We model two potential mechanisms in which a superhydrophobic surface could trap a sufficiently hot drop within milliseconds. The first is a mechanism by which the superhydrophobic texture can be melted by the heat exchanged from the droplet during contact. The second is a mechanism by which liquid evaporates from the drop and condenses within the microtexture during contact. Because both of these mechanisms require sufficient time to develop to a scale where they adequately influence the microtexture, we highlight the importance of the residence, or contact, time of the drop to propose regimes in which these mechanisms—while present—are insufficient to prevent bouncing.

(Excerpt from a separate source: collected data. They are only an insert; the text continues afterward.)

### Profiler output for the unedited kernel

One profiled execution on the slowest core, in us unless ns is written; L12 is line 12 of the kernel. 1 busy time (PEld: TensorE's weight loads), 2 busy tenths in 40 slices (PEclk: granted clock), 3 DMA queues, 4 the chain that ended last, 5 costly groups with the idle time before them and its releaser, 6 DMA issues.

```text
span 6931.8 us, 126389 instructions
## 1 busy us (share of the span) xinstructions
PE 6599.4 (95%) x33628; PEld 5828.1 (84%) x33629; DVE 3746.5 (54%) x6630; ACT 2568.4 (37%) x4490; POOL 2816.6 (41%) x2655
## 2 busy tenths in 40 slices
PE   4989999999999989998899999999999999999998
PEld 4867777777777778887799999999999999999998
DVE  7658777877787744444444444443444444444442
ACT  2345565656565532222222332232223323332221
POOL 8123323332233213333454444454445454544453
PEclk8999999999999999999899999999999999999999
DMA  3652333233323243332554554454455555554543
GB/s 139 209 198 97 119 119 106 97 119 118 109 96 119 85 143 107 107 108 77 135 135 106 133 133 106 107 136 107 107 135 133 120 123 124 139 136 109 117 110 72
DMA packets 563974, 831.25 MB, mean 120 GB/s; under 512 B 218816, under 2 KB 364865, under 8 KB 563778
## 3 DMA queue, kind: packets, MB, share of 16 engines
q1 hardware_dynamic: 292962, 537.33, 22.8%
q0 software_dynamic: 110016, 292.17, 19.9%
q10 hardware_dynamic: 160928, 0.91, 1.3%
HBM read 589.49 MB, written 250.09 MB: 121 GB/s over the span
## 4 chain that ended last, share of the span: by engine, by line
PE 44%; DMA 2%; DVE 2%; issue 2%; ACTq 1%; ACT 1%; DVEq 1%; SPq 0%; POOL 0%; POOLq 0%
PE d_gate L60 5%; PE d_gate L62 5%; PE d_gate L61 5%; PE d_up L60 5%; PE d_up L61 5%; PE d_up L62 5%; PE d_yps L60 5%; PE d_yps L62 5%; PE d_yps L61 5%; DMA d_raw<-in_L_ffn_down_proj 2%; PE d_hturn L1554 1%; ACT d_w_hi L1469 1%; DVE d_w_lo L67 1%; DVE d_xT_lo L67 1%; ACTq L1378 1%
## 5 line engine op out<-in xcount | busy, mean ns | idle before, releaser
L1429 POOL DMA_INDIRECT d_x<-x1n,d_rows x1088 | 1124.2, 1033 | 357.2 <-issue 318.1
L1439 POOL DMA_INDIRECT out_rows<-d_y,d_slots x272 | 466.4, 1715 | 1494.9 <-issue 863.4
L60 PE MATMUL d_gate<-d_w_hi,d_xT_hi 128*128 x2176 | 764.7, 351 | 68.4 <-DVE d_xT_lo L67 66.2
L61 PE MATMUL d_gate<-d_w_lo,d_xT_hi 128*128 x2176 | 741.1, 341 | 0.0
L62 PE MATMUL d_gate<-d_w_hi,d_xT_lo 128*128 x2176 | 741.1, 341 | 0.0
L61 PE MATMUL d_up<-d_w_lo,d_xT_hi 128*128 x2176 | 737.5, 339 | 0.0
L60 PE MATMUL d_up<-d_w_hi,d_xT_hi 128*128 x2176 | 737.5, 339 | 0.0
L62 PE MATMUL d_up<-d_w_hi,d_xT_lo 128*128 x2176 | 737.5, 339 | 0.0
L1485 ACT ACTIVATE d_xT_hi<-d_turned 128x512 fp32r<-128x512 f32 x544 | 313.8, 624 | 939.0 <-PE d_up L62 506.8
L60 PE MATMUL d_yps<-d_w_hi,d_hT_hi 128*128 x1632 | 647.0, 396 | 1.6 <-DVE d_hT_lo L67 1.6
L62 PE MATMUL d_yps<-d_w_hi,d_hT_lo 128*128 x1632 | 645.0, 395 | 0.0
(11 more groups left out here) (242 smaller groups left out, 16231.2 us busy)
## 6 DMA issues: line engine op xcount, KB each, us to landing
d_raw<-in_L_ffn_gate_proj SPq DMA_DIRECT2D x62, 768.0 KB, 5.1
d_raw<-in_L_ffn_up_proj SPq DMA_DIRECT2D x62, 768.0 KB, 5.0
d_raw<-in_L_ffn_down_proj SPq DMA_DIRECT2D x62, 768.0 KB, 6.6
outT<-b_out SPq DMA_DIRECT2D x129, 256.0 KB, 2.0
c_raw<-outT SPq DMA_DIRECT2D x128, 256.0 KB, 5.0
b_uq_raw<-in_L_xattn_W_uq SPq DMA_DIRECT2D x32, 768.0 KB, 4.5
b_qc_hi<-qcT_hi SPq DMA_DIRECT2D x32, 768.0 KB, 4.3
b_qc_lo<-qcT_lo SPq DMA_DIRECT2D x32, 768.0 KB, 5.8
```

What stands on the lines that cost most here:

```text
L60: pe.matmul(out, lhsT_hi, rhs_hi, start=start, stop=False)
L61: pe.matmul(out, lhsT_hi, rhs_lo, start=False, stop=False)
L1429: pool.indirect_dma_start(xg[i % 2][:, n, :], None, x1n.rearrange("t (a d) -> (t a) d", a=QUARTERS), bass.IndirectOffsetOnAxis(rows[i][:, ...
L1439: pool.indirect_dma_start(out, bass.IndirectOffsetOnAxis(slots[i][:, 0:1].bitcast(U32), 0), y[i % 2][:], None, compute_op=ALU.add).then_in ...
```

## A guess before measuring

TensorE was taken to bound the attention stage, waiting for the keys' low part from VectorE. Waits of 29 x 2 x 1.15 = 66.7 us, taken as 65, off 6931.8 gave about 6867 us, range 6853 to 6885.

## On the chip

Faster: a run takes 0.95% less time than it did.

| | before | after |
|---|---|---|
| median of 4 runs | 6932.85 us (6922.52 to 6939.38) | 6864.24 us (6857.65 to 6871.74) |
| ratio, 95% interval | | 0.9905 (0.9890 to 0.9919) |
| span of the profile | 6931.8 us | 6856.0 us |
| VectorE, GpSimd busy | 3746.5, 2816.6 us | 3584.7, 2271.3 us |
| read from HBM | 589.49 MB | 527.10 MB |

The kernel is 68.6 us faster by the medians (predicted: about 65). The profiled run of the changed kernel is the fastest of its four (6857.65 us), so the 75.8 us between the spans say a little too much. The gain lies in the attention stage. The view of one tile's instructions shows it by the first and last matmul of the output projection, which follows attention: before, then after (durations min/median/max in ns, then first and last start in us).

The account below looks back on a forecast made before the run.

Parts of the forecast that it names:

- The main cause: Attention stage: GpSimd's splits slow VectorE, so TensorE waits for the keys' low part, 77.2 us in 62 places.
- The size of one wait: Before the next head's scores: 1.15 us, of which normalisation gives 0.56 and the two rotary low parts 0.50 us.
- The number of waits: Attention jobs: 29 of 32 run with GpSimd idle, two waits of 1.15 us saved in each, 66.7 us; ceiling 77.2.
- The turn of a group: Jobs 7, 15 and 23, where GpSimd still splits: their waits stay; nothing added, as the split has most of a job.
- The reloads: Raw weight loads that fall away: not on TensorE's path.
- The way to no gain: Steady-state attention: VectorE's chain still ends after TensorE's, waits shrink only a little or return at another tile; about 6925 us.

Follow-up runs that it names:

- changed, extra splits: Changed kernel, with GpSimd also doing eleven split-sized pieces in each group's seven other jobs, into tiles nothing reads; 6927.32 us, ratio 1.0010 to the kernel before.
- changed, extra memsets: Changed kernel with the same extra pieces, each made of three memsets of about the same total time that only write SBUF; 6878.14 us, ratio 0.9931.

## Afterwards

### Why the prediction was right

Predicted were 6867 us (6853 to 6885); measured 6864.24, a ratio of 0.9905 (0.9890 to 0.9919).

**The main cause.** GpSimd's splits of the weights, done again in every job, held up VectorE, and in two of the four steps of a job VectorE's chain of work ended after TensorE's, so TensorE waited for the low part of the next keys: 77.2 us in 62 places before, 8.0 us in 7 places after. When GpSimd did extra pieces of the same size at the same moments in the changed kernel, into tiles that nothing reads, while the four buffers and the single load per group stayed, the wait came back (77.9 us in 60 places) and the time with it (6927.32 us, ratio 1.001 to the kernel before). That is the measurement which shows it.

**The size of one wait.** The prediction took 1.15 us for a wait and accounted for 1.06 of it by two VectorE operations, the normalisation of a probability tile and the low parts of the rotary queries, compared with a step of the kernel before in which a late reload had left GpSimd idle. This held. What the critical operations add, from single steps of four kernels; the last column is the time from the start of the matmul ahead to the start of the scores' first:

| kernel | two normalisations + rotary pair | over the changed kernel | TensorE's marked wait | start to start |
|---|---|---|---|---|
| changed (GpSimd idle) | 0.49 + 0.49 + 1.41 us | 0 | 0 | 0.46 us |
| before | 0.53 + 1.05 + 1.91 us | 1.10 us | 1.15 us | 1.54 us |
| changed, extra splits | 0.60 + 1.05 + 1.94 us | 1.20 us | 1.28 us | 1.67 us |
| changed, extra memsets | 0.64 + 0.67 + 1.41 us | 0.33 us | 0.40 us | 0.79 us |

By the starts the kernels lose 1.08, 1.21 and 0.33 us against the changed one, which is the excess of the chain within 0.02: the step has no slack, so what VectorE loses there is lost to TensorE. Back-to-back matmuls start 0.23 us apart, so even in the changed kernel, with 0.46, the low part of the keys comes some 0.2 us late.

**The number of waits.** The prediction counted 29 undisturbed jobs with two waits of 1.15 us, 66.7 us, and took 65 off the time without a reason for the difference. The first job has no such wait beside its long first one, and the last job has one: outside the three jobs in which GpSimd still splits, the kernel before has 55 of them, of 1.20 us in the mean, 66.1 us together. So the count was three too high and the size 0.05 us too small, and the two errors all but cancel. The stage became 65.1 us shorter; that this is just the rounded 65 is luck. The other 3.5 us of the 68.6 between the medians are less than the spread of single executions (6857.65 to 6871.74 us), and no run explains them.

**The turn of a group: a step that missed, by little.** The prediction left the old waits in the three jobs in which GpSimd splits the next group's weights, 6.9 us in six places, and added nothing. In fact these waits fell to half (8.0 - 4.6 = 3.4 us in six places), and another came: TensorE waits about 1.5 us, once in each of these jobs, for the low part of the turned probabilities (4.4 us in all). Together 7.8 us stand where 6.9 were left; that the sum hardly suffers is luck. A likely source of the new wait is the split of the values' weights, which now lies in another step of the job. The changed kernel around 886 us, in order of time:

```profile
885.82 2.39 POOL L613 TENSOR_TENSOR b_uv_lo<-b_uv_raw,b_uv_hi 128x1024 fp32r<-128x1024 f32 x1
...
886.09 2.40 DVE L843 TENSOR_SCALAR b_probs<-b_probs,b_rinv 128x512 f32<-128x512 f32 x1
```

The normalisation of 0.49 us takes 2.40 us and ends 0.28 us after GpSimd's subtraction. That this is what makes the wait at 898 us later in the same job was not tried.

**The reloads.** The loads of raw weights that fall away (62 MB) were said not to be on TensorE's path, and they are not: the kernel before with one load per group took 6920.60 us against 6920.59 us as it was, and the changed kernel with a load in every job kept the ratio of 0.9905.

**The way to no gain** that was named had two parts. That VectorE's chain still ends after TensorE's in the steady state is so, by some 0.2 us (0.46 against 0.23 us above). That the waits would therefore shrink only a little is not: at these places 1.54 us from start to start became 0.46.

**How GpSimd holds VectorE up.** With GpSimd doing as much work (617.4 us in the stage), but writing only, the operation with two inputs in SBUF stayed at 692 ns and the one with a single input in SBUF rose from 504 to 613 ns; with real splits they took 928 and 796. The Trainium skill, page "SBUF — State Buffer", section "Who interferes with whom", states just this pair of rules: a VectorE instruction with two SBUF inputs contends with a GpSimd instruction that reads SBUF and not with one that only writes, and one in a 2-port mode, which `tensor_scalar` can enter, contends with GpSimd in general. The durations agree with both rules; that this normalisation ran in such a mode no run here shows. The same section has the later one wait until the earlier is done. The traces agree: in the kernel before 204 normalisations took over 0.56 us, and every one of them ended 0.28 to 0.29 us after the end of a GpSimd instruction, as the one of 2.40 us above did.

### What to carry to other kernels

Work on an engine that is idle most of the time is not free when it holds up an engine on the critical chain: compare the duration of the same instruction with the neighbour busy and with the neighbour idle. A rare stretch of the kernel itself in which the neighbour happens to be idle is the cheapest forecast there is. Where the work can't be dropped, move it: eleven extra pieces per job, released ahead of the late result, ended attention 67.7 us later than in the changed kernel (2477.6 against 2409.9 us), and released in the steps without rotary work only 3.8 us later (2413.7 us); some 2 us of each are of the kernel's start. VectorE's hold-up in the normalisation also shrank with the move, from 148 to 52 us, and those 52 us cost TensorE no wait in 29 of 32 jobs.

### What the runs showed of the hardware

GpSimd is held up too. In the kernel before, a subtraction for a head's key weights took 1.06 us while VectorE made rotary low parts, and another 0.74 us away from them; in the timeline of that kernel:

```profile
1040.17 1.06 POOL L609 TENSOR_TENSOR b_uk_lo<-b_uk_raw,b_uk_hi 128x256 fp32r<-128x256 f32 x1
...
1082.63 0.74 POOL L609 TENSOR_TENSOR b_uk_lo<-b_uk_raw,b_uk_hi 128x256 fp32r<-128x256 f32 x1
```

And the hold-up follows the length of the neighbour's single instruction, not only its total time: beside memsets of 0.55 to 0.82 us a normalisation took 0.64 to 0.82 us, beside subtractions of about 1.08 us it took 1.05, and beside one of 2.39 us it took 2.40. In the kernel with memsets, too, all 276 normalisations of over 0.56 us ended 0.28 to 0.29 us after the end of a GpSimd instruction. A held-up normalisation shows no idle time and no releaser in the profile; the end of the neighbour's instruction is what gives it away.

Of particular interest is the evaporation–condensation mechanism, as condensate can form under the drop whenever a drop is hotter than the superhydrophobic surface and this condensate can compromise the air pocket within the microtexture [11,12,13]. However, the experimental results in this study demonstrate that drops can bounce off of a superhydrophobic surface even when condensate is expected to form. Motivated by a balance of condensation and bouncing timescales, we propose a dimensionless group $\beta$, (Equation (3)), whose value indicates the importance of condensation as a trapping mechanism. When $\beta$ is positive, condensate would be expected to nucleate; however, only for $\beta$ greater than approximately 1 would trapping be expected. We anticipate that this criteria would extend to a wide range of superhydrophobic surfaces and could be relevant to a variety of applications, including the design of smart superhydrophobic surfaces that immediately trap drops that exceed a critical temperature.